(Dataset items)
┌──

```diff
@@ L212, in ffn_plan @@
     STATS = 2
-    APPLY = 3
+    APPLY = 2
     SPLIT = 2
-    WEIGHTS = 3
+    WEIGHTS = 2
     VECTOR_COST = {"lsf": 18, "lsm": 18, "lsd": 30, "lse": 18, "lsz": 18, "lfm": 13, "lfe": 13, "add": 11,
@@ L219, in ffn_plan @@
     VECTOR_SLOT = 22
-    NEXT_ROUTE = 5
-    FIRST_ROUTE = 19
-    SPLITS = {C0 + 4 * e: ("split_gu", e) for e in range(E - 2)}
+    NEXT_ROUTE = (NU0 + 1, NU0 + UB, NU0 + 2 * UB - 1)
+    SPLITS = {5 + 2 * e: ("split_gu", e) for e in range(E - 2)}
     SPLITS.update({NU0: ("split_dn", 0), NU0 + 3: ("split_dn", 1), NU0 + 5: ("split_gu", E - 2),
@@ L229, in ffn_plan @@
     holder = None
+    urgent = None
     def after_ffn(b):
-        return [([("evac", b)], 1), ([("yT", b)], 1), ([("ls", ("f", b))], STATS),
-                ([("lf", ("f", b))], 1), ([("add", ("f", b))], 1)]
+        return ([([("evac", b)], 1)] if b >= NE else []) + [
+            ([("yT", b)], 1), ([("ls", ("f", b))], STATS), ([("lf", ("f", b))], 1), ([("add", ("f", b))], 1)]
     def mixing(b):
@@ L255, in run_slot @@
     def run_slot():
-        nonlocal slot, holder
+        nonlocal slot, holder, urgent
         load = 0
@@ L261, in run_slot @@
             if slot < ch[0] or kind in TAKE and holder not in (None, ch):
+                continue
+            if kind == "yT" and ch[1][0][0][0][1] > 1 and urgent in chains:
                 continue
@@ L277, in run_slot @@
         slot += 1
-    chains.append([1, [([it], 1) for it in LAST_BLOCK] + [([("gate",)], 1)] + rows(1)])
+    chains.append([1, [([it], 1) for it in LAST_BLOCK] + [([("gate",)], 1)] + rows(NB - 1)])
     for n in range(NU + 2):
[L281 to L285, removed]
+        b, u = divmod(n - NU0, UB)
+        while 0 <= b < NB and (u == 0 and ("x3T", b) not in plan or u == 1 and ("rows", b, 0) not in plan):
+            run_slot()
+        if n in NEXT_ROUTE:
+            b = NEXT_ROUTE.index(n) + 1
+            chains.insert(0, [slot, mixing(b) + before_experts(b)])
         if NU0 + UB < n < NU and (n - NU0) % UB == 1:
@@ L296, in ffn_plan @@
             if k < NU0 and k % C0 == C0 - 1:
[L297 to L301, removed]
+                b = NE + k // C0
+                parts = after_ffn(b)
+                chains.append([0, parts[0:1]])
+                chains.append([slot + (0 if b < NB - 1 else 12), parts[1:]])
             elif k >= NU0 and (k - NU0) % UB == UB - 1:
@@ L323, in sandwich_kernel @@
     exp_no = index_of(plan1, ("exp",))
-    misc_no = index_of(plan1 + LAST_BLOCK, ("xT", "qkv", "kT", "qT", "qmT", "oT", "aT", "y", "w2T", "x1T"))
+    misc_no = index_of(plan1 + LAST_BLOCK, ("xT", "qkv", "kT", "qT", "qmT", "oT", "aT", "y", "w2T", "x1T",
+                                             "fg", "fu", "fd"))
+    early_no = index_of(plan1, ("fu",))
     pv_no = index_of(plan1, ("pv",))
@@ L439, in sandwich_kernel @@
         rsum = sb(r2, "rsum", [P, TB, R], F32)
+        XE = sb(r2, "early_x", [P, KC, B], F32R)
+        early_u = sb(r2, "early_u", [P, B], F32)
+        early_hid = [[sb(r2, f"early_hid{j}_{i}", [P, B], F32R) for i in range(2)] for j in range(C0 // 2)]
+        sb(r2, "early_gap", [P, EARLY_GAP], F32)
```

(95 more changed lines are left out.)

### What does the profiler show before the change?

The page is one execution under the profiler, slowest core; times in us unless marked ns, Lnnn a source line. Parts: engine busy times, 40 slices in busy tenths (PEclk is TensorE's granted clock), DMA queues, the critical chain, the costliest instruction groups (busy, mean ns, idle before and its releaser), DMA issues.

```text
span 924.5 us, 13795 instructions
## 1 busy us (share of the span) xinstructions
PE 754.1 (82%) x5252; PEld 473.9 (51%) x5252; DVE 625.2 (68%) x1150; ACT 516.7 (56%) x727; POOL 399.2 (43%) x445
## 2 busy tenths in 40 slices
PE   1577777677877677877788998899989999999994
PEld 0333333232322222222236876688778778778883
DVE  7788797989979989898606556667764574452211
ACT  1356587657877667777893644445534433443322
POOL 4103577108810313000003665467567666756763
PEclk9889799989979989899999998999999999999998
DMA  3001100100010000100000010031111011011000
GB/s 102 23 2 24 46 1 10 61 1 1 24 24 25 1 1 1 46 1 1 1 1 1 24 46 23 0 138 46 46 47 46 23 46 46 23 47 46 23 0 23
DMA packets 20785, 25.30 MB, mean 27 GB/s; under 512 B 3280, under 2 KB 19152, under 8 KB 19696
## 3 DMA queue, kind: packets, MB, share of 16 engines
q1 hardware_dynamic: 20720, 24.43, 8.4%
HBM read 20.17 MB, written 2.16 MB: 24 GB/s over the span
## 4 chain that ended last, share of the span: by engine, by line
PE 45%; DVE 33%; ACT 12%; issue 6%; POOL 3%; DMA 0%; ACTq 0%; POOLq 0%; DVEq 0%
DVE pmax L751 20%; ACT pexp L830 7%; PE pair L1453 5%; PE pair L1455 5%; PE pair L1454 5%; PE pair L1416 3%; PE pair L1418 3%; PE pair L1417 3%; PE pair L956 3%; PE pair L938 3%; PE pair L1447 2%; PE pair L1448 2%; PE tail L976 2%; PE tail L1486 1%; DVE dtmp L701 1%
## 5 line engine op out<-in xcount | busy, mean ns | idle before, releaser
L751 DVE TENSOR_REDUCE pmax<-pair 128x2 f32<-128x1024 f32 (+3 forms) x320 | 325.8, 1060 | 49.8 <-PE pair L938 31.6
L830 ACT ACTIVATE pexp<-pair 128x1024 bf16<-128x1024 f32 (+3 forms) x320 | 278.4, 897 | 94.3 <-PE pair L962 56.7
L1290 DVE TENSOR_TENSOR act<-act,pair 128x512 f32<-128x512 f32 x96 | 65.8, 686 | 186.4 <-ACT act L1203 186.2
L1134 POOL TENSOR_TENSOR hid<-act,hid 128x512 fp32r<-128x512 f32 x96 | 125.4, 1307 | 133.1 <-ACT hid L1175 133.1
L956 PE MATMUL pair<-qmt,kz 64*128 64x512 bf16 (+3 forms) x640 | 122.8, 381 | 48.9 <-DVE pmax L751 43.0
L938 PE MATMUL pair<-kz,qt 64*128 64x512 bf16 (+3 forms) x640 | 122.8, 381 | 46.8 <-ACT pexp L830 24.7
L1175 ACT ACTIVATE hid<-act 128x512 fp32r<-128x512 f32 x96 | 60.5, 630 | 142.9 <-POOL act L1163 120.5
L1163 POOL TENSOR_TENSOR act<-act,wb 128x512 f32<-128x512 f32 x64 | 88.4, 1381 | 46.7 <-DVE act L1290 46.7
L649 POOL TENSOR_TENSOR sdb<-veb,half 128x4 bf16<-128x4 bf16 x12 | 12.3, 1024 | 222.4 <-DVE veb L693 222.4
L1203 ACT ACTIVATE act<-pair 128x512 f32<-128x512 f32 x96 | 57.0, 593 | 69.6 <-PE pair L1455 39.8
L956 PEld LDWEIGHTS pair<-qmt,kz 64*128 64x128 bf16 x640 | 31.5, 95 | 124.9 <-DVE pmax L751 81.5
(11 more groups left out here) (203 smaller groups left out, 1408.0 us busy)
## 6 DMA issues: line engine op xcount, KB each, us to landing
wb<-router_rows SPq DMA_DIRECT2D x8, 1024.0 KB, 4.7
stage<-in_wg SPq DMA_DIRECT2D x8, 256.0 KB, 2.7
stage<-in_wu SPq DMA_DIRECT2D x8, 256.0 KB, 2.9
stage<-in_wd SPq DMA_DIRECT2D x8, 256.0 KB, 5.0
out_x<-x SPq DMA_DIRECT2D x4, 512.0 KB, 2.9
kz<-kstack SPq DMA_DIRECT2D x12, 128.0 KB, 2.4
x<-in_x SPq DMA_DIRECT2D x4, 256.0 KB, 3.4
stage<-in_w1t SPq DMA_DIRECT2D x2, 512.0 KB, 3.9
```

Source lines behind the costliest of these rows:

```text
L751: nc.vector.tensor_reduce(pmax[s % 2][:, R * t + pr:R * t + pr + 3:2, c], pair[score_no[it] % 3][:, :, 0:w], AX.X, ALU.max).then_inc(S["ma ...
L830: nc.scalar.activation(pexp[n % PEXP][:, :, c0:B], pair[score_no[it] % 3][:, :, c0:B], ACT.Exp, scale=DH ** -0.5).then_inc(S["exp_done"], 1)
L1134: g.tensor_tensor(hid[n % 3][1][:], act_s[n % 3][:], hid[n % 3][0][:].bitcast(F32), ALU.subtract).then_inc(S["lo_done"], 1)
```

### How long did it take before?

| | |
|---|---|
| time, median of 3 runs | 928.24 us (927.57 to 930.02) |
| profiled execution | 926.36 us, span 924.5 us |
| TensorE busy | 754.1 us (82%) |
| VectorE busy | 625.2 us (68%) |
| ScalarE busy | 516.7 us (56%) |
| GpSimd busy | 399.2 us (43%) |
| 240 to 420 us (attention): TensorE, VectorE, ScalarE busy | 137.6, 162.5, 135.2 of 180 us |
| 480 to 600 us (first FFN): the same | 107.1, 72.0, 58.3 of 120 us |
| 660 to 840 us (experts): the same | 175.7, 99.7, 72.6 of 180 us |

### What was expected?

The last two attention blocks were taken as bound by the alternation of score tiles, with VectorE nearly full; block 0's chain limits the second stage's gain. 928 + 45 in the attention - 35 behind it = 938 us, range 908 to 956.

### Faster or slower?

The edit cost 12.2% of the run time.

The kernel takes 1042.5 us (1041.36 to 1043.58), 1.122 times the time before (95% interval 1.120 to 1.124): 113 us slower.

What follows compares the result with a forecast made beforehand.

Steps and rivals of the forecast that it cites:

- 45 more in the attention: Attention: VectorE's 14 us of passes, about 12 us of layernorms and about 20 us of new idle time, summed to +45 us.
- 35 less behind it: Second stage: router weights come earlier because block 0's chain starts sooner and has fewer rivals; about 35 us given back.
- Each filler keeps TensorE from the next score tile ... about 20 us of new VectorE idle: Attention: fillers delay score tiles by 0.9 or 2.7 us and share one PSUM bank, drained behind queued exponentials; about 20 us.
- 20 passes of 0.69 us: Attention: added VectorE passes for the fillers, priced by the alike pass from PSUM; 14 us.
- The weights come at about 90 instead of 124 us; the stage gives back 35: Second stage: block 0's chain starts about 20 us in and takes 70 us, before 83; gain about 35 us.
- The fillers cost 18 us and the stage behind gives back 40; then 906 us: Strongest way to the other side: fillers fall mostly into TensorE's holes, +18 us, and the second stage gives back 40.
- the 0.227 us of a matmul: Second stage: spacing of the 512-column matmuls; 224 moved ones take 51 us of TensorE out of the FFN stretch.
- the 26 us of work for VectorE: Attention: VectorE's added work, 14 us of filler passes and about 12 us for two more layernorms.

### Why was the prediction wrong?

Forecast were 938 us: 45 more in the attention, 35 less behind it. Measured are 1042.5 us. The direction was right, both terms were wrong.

└──

* Description of the task:
Repeat the line containing "- 20 passes" and all subsequent lines through the final line of the data, exactly and with no others.

* Written answer:
- 20 passes of 0.69 us: Attention: added VectorE passes for the fillers, priced by the alike pass from PSUM; 14 us.
- The weights come at about 90 instead of 124 us; the stage gives back 35: Second stage: block 0's chain starts about 20 us in and takes 70 us, before 83; gain about 35 us.
- The fillers cost 18 us and the stage behind gives back 40; then 906 us: Strongest way to the other side: fillers fall mostly into TensorE's holes, +18 us, and the second stage gives back 40.
- the 0.227 us of a matmul: Second stage: spacing of the 512-column matmuls; 224 moved ones take 51 us of TensorE out of the FFN stretch.
- the 26 us of work for VectorE: Attention: VectorE's added work, 14 us of filler passes and about 12 us for two more layernorms.

### Why was the prediction wrong?

Forecast were 938 us: 45 more in the attention, 35 less behind it. Measured are 1042.5 us. The direction was right, both terms were wrong.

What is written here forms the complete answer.